If you set up your wallets as explained in chapter two, this will reduce the probability of a digital attack.
“I always tell them (my family) that the second most stupid thing they could do right now is to own an amount of bitcoins they cannot afford to lose and the most stupid thing they could do would be not to own any.”
Wences Casares, Xapo CEO
Before you start, get the technical literacy to know how to secure your tokens, send them across wallets and build your transaction systems.
Just like in the real world, you’ll have to set up savings and current account in cryptocurrency.
Then document yourself on what’s happening in the space before you start diversifying.
Modern portfolio strategy is an investment strategy based on asset diversification: you don’t have to put all your eggs in one basket. Your portfolio’s level of diversification should illustrate your risk appetite.
Here are some variables to take into account when building a customised and diversified portfolio.
There are currently two units of account in the cryptocurrency economy:
Fiat to crypto
Only established and high market capitalisation tokens are listed with fiat currencies, less than fifty. A majority of the remaining thousand tokens are priced in Bitcoin and Ether.
Most of the fiat to crypto exchanges only sell Bitcoin, Litecoin and Ethereum.
Investing in crypto with fiat means betting the price of a unit of crypto will increase
BTC / ETH to crypto
Every single token is priced in Bitcoin, and a majority are also priced in Ether.
A jump in fiat price of Bitcoin or Ether will suddenly increase the market capitalisation of every token.
For instance, if Ether goes from $250 to $500 per unit, tokens listed in Ether will see their market capitalisation double in the same amount of time.
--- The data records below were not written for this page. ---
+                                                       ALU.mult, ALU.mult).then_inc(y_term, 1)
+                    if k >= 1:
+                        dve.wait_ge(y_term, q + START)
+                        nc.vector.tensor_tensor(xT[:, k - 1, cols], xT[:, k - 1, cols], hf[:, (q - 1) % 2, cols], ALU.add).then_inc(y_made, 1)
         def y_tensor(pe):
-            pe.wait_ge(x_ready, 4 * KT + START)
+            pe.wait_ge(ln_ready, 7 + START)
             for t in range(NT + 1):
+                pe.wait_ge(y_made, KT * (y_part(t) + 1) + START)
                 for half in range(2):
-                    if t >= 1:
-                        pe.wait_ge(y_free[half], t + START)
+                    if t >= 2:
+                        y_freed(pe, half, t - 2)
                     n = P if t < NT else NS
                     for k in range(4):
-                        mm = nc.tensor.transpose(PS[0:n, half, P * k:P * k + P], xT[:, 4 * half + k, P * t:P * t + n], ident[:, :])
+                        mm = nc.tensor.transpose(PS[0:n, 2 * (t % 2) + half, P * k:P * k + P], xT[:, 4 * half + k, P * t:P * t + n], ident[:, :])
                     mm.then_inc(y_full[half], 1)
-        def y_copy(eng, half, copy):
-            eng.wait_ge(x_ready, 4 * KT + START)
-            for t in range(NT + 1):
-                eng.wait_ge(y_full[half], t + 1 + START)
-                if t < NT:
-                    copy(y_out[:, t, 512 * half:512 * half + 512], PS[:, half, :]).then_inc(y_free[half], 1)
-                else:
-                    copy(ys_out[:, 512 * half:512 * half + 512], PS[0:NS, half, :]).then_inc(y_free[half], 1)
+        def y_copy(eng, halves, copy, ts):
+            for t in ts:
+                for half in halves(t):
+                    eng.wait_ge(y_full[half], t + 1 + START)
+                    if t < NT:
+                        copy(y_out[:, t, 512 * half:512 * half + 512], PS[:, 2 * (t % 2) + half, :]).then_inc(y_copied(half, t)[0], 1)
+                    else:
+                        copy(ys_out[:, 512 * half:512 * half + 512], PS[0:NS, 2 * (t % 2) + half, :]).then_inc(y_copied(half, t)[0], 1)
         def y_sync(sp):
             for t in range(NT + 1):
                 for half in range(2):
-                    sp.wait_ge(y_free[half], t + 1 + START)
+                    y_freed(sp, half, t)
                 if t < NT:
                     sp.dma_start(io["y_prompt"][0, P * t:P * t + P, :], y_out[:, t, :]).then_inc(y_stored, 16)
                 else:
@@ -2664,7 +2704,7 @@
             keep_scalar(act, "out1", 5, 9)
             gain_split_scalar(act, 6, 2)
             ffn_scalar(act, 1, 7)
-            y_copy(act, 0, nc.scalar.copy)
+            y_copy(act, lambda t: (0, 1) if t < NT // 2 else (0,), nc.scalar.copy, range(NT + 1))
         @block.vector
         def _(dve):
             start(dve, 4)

In this scenario, this would create a downward pressure (sell) on altcoins.
Investing in an altcoin with Bitcoin or Ether implies that the price of the altcoin will increase faster than the price of Bitcoin or Ether in fiat.
An easy way to build your portfolio is to diversify it according to market and product. For instance, here's a few digital asset industries you can screen:
The crypto market offers large market cap tokens as well as “penny” tokens with a minuscule total token supply valuation. Naturally, the larger the market capitalisation, the more established it is considered by the market.
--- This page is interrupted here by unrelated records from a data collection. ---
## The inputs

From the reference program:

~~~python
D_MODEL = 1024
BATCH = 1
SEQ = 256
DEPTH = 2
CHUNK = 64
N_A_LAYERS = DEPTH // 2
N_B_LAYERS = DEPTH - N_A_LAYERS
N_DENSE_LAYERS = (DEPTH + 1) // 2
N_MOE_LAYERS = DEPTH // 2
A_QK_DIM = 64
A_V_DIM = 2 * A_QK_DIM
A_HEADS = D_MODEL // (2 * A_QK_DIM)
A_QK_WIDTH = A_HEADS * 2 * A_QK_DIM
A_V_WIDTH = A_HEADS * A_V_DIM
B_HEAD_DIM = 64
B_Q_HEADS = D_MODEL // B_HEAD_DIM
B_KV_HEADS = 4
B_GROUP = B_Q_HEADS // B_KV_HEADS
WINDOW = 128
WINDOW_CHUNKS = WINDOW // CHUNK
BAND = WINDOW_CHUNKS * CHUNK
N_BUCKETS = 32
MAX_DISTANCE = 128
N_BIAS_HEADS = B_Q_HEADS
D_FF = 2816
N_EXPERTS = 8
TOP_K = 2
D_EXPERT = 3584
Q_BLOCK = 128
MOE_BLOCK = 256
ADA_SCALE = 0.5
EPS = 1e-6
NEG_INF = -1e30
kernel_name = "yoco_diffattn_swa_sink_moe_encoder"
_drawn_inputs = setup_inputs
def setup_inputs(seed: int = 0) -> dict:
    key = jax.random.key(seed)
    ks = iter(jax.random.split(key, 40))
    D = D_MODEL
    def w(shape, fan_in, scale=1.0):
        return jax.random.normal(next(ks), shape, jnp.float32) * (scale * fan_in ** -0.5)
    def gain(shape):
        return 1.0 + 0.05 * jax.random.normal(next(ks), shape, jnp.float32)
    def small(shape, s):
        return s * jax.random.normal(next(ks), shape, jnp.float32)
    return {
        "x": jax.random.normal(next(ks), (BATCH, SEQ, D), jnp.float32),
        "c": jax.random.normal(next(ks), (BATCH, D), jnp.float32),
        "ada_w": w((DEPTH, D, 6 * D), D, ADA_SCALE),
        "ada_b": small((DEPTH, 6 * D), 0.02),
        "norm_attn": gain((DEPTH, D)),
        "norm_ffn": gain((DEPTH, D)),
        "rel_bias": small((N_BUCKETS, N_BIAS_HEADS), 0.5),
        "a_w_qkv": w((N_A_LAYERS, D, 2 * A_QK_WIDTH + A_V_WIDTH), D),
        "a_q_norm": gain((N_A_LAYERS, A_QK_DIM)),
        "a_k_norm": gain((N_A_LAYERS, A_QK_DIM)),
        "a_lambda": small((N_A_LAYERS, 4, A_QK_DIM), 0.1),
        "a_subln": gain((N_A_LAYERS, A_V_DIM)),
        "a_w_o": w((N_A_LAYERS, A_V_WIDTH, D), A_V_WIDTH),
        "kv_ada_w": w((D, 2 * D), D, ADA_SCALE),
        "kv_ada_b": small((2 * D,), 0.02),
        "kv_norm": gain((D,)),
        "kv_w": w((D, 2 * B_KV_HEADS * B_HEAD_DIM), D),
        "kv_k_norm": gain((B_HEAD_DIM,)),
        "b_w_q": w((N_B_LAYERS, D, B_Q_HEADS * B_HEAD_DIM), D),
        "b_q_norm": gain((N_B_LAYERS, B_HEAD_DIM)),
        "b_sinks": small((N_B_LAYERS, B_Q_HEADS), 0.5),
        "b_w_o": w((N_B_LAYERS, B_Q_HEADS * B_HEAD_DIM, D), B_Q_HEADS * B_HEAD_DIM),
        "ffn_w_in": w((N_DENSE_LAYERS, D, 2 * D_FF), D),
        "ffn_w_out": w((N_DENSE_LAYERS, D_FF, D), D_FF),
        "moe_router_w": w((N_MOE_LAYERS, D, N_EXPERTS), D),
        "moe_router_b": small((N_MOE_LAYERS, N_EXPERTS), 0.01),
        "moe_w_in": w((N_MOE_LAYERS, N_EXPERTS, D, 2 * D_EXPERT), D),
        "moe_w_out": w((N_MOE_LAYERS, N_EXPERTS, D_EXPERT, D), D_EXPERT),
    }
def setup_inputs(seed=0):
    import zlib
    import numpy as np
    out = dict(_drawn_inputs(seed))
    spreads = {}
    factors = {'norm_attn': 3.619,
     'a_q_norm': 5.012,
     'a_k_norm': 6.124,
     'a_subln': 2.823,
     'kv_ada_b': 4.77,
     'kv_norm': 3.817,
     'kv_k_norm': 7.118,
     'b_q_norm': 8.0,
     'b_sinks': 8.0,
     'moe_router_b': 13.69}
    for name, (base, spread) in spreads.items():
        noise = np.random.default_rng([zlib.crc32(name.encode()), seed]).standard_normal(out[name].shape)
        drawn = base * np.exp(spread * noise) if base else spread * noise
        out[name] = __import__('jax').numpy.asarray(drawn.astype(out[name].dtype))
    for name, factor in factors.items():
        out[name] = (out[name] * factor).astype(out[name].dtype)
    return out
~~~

It is important to evaluate tokens based both on total supply and circulating supply.
Additionally, a large market capitalisation does not necessarily mean an investment is less risky: the price can drop and dilute your position.
Cryptocurrencies have evolved extensively in the past decade.
While Bitcoin, the first blockchain use case, disrupts the payment industry, other tokens have emerged and improved the scope of the technology.
1st gen: Payment protocol
Bitcoin and Litecoin amongst other first-generation tokens provide the same utility to their respective users: the ability to transfer value rapidly from one peer to another.
2nd gen: Smart contract development
The second generation, pioneered by Ethereum, enables the development of smart contracts on top of a blockchain.
More than settling financial transactions, the second generation facilitates the access to blockchain technology, supplies a cryptographic and mining environment, and allows software to mature.
3rd gen: Decentralised applications and tokenised assets
The third generation relates to tokens that are built on top of an existing blockchain.
Rather than building a new blockchain from scratch, these tokens leverage already existing platforms to build an application on top of them.
Cryptocurrencies started off with Proof-of-Work consensus where miners invested in hardware, energy and time to secure the network and reach distributed consensus.
Alternatively, Proof-of-Stake consensus enables token holders to stake their capital to verify transactions and earn rewards from. Other consensus protocols include Federated Byzantine Agreement, Proof-of-Service or Proof-of-Burn.